Proxmox And ZFS

ZFS in Proxmox works really well and since I moved away from FreeNAS to Proxmox I have never had any issues. My only complaint is that replacing a disk is a bit more of a manual process than it was in FreeNAS, but you can still hot swap disks with no rebooting or downtime. You might consider that a good thing because it requires you to understand ZFS and storage a little better which can only help you down the road.

Hot swapping disks is not really complicated, but just involves a few steps that you have to follow in a particular order. So here is a detailed breakdown of what to do.

Requirements And Base Understanding

  • Understanding hot swapping:
    • Unmounting and physically disconnecting a disk while the system is powered on, then plugging in a new disk into the same port and bringing it online with no system downtime.
  • A supported hardware controller. Hot swapping will not necessarily work on any old hardware you have lying around, and if not then you need to power off to disconnect and reconnect disks.

In case it’s not obvious, you cannot hot swap a root disk regardless of supported hardware, etc. This guide does not attempt to explain the process for replacing a failed root disk and is only focused on hot swapping failed disks in a ZFS pool that is still online but in a degraded state.

Checking The Status Of ZFS Pools And Disks

Is A Disk Failing?

  • You may be getting email alerts from the SMART monitoring daemon
  • Run smartctl -a /dev/sdc for the device you want to inspect
  • Check the zpool status (CLI, proxmox UI) - zpool status OR zpool status [poolname]

Determining Which Disk Corresponds To Which Device Letter

  • Go into Proxmox, click the node, then click Disks. This lists out device names and disk info including serial numbers.

  • Run zpool status [poolname] to get a breakout of which devices are in the pool. If you added them by device-id (strongly recommended) then you will see that info including the serial numbers.

  • Determining which disk corresponds to a physical slot on the server is a little more difficult. The best approach is to physically label disks on the outside of the bays and/or keep a spreadsheet of some sort that tracks at a minimum the serial numbers and physical bay locations. A less scientific/reliable method on my HP DL380P to find the bay after things are running and I don’t want to shut down:

    • Offline the disk in question (see below), then check for the disk that doesn’t light up when there’s other activity. It helps to know which disks are in which ZFS pool.

Replacing A Failed Disk

Offline The Failed Disk

  • Make a note of the existing disk-id (or whatever name is assigned to the disk as far as the zpool is concerned)

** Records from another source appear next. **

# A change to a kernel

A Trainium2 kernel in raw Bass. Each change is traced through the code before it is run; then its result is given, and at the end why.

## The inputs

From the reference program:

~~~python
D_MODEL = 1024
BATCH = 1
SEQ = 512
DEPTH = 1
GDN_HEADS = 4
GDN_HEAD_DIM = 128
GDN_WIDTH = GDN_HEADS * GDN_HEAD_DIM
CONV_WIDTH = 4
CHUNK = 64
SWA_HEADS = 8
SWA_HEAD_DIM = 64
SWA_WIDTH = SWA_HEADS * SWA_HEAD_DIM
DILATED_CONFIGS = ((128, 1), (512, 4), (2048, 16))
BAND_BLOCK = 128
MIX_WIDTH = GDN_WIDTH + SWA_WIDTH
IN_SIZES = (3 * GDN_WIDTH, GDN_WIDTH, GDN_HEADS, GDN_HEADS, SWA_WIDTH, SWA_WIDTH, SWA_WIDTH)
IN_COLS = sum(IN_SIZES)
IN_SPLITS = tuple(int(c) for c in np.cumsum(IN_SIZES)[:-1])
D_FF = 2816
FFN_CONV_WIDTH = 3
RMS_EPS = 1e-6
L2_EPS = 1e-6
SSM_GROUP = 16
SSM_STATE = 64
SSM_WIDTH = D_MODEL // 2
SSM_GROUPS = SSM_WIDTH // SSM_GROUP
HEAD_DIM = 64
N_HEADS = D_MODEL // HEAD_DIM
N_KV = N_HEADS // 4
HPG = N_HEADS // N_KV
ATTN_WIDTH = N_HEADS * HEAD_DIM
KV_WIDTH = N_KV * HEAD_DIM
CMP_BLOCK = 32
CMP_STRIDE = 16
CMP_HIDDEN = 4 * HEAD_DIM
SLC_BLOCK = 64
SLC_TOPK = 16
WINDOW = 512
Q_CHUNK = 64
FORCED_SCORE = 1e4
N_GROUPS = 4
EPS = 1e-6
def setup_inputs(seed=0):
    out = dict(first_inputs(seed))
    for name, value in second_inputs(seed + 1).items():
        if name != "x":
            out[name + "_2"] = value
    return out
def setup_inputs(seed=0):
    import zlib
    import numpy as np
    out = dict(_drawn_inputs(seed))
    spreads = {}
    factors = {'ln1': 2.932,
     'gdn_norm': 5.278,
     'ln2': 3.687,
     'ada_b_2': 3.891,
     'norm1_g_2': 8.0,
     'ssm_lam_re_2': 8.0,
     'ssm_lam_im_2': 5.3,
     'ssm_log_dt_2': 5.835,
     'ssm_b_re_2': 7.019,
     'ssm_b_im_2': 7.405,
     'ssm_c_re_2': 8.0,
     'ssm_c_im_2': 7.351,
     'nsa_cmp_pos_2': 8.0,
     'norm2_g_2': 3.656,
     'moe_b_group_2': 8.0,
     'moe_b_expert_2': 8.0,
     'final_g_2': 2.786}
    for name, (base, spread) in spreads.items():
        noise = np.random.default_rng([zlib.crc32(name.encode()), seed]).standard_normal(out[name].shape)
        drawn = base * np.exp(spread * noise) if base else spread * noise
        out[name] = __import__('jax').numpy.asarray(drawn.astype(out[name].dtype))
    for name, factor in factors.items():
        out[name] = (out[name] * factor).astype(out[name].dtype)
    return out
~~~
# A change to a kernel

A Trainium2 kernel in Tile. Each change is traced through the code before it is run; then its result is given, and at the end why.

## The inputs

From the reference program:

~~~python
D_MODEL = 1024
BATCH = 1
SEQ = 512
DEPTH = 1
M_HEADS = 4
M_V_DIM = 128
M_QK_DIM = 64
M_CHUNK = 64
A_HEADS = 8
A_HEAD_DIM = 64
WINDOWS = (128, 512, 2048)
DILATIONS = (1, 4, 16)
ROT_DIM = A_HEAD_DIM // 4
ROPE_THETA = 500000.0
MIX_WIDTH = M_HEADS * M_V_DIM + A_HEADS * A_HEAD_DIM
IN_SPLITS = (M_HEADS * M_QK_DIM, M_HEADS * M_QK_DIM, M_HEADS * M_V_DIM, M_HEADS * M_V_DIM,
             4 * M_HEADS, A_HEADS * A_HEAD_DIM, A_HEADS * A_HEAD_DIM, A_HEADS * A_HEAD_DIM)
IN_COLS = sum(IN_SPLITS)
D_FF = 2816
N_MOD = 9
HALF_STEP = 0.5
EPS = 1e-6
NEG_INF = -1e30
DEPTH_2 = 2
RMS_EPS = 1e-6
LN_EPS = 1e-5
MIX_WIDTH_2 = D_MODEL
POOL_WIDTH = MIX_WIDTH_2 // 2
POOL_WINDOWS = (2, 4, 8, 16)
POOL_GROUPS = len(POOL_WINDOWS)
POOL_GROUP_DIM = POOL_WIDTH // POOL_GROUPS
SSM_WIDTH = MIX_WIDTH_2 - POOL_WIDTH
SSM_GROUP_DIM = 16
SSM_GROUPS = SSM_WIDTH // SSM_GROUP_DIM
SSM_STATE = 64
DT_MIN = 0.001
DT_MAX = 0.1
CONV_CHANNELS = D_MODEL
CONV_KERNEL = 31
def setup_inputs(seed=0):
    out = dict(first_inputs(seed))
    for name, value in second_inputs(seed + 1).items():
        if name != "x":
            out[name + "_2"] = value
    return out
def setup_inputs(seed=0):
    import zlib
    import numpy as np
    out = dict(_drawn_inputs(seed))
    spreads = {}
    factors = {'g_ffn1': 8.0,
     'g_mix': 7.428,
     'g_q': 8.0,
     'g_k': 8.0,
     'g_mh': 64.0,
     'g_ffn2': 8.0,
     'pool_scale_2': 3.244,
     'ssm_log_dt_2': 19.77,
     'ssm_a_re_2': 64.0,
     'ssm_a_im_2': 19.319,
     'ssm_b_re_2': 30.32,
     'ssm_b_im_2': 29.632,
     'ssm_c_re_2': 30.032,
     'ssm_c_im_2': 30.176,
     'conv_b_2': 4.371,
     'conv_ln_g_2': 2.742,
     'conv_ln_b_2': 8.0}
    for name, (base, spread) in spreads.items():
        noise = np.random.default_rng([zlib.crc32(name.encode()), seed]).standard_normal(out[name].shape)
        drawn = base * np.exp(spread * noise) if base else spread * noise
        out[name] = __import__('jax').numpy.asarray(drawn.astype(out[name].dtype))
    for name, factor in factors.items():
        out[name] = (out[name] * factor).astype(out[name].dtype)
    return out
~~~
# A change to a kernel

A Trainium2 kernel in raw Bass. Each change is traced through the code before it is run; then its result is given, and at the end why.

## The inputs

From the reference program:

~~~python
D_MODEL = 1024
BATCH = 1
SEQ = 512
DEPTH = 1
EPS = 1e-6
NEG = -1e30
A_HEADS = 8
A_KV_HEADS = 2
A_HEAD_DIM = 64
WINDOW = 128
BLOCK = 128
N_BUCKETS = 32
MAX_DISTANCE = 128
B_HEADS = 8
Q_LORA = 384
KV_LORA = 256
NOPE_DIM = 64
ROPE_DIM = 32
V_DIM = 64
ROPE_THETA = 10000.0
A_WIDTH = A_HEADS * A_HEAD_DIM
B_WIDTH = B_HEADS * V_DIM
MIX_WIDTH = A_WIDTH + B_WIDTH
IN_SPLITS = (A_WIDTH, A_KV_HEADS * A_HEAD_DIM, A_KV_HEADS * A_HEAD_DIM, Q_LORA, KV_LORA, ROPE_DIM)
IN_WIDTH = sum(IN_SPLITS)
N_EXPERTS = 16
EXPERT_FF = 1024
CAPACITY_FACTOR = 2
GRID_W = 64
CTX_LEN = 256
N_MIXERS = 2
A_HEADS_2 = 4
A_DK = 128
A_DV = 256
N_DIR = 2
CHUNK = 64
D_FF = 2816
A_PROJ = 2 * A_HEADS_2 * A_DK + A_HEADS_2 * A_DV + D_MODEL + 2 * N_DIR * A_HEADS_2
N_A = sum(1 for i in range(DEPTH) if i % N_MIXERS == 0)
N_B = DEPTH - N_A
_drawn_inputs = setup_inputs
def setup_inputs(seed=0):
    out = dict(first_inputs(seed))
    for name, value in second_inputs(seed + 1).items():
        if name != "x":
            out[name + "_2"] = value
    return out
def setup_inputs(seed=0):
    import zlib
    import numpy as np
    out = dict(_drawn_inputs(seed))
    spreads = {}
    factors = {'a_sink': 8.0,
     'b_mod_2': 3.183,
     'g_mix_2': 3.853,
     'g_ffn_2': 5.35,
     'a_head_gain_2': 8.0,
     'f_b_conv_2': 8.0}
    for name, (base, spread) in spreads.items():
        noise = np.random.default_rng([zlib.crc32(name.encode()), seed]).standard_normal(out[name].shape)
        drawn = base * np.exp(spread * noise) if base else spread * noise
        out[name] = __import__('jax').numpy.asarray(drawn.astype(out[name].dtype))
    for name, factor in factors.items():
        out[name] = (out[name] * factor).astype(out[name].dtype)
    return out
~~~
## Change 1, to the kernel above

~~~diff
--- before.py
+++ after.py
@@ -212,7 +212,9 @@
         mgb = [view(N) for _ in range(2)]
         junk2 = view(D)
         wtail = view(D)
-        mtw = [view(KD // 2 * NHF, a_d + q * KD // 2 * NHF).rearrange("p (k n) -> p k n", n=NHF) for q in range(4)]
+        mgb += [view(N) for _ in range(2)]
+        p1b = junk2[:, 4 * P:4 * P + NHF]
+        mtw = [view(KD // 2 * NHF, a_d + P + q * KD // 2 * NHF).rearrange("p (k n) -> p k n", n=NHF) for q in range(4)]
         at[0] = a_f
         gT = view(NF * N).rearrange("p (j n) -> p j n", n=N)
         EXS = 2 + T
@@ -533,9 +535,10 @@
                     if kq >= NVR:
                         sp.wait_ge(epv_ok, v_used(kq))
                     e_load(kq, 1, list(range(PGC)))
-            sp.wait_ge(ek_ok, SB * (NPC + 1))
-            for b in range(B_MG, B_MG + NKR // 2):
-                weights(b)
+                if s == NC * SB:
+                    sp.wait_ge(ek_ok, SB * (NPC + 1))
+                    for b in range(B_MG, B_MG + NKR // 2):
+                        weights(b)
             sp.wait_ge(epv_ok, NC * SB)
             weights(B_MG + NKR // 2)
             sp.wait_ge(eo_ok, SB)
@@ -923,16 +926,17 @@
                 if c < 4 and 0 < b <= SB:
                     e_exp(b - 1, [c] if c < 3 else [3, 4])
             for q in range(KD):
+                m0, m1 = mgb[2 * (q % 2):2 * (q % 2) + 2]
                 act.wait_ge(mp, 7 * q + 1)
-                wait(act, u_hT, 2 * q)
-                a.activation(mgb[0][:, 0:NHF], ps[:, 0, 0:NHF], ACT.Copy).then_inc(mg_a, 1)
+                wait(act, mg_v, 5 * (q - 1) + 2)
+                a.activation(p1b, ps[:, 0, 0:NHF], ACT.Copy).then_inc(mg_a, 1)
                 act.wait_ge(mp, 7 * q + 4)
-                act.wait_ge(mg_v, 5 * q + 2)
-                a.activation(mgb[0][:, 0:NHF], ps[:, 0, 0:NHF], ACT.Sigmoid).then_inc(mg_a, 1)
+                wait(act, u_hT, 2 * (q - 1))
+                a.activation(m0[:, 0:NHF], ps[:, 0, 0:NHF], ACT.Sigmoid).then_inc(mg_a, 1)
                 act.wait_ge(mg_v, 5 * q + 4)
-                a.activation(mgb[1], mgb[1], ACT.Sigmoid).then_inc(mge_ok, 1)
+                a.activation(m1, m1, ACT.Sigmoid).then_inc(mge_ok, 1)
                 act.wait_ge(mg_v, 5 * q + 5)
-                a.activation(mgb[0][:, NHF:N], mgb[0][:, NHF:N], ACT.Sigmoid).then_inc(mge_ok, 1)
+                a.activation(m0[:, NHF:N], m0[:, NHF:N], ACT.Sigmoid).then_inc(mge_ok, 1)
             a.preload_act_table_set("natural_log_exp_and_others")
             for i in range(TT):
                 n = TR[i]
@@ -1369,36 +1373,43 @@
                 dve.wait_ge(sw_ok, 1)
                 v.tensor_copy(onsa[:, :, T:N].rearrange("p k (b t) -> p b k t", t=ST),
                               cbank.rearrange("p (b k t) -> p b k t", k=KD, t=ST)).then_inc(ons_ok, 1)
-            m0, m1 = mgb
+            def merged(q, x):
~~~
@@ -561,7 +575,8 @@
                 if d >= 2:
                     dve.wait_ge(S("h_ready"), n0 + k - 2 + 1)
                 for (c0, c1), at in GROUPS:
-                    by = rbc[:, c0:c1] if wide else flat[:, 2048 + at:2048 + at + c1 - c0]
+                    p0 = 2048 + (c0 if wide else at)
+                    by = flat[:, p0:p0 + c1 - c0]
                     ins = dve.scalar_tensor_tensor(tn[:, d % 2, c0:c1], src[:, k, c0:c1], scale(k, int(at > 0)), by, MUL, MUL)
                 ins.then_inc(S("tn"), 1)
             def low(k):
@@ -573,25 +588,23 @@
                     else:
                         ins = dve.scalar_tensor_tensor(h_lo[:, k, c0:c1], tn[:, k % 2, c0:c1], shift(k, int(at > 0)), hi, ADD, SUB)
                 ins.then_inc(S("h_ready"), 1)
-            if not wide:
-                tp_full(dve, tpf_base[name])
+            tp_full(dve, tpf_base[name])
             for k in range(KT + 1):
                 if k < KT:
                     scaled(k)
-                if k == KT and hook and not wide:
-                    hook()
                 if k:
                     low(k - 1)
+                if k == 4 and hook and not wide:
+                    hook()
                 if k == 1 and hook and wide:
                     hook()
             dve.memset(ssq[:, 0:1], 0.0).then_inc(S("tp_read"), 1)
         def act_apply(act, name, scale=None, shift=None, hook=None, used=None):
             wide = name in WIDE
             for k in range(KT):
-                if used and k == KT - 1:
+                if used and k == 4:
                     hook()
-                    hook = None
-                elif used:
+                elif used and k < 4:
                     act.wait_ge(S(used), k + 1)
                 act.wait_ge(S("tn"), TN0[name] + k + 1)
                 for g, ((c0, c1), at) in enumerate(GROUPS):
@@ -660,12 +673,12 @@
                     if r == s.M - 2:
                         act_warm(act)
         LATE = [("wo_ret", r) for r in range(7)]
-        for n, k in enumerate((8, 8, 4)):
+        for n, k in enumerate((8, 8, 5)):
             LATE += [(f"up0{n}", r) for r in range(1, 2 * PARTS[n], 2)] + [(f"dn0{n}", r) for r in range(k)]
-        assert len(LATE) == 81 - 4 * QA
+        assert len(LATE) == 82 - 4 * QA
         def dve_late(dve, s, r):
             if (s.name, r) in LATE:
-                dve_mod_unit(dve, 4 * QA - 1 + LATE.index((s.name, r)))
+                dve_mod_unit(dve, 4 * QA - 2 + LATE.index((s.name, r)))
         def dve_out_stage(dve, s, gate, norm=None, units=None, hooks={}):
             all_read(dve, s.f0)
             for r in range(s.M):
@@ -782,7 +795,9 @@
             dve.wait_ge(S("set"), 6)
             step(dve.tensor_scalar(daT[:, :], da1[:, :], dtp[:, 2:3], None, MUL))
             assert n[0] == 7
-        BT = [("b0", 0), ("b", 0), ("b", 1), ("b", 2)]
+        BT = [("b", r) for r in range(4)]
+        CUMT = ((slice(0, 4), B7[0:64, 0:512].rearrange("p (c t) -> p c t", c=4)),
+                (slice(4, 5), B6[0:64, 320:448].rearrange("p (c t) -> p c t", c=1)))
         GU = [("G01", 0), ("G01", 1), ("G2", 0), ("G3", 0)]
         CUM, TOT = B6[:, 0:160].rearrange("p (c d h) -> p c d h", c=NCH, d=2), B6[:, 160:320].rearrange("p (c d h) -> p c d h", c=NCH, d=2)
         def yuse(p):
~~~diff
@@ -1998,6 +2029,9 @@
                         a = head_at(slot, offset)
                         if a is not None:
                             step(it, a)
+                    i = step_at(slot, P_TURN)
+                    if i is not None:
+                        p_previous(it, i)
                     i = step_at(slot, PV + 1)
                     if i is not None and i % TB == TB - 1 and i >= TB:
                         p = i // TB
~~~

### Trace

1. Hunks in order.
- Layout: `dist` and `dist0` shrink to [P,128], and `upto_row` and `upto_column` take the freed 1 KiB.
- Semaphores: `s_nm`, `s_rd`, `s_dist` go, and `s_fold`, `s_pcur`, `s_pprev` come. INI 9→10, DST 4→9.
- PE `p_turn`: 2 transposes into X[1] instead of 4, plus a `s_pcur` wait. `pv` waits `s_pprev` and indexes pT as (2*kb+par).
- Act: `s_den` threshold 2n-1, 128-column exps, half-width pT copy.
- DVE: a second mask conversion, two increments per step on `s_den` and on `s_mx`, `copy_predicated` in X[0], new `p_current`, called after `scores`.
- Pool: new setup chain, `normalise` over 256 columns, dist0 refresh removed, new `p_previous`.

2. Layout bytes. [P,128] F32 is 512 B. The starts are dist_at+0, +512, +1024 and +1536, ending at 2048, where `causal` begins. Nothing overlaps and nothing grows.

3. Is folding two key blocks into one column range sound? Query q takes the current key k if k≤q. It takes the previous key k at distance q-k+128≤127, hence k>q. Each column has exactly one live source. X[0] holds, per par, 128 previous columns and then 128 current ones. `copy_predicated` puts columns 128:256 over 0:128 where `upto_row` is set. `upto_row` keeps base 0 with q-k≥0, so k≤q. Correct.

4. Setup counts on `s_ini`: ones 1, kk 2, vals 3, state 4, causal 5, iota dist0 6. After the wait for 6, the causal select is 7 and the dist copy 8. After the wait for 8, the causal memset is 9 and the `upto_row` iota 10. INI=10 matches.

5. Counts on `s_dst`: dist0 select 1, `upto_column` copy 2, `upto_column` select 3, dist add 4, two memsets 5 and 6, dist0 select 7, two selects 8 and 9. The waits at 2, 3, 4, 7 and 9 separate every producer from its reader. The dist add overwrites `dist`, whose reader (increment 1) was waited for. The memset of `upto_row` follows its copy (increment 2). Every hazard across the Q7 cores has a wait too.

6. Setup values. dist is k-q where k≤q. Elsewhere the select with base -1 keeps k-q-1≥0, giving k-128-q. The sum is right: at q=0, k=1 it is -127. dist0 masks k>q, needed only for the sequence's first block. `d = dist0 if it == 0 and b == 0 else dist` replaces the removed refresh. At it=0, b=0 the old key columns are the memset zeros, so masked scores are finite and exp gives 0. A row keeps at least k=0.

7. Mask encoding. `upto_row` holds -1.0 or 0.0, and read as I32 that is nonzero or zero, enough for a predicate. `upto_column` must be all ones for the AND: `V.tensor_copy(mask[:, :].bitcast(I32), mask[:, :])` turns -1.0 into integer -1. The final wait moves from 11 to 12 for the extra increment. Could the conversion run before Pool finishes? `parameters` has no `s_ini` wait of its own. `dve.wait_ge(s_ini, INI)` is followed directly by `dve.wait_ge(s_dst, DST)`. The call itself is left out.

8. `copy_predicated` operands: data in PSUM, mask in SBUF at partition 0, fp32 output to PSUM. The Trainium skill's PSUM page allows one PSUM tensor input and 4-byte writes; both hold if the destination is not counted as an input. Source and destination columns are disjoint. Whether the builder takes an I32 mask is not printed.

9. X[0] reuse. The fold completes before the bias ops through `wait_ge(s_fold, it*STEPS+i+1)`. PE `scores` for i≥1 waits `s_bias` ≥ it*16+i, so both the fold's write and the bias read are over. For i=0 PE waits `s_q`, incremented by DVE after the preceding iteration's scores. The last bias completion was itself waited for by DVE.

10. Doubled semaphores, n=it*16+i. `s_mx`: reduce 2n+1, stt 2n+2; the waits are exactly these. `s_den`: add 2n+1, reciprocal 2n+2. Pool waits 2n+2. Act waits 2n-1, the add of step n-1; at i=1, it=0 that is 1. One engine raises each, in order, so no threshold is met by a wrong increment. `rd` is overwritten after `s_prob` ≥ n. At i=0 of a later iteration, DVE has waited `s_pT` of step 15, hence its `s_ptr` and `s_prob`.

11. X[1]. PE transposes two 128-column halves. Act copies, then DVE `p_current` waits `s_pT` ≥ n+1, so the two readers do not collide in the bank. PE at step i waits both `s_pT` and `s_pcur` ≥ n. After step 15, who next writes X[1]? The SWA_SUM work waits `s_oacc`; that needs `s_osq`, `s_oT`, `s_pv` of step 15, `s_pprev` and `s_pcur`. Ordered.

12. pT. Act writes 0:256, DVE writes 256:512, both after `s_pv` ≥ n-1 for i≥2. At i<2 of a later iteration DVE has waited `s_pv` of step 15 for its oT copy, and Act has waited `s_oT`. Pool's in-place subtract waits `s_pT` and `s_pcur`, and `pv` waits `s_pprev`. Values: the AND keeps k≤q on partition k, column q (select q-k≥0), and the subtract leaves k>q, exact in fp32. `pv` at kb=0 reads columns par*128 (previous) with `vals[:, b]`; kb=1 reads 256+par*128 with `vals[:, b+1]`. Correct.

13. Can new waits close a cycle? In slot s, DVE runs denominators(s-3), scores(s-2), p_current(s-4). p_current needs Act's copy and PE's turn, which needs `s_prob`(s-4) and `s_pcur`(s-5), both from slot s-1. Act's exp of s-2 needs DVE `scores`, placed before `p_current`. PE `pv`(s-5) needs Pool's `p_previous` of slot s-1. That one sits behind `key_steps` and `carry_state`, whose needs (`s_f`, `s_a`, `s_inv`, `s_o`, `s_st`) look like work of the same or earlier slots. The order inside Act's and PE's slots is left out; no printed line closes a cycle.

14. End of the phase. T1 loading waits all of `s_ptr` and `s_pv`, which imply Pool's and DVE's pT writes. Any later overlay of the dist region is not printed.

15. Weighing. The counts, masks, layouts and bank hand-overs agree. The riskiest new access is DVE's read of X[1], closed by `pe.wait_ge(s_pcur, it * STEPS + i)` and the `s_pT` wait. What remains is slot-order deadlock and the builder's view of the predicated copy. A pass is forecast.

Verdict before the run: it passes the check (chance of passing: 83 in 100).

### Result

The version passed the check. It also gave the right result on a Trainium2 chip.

    • In the Proxmox UI, click the node, then Disks - ZFS and double click the pool to view the device breakdown
    • Or on the CLI: zpool status [poolname]
  • If a disk is not already offline and zpool status is degraded (for example you want to proactively replace a drive that keeps throwing SMART errors but hasn’t completely failed), you can set the disk offline manually: - zpool offline [poolname] [disk-id]

Replace The Physical Disk

  • If you are more comfortable powering off the server before swapping disks, this is the time to power off.
  • Pull offline disk out of the bay
  • Install new disk into the bay
  • Update spreadsheet/documentation with new disk information and bay location info.
  • If you powered off the server to replace the disks, now is the time to power back on.

Initiate Resilvering

  • Confirm which drive letter the new disk is assigned to (should reuse the existing letter from the old disk):

    • In Proxmox under the Node, then Disks, reload and check the device has the new serial number
    • smartctl -a /dev/sdc
    • If the new disk is assigned a new device letter like /dev/sdx then this would need to be modified in /etc/smartd.conf before reloading the daemon (see below)
  • Get the new disk-id

    • ls -a /dev/disk/by-id
  • Import the new disk into pool - zpool replace -f [poolname] [old-disk-id] [new-disk-id]

Reload SMART Monitoring

  • Reload the SMART monititoring daemon so it doesn’t attribute new SMART values to the old disk model, and confirm it picked up the correct disks

    • Update /etc/smartd.conf if the new disk was assigned to a new device letter - service smartmontools restart - tail -n 100 /var/log/syslog

Monitoring Resilvering Process

  • Now that resilvering is started (or it should be), you can monitor the progress either through the Proxmox UI or on the CLI. The initial time estimate is not necessarily accurate, but be patient and allow it to complete before doing any other hardware maintenance.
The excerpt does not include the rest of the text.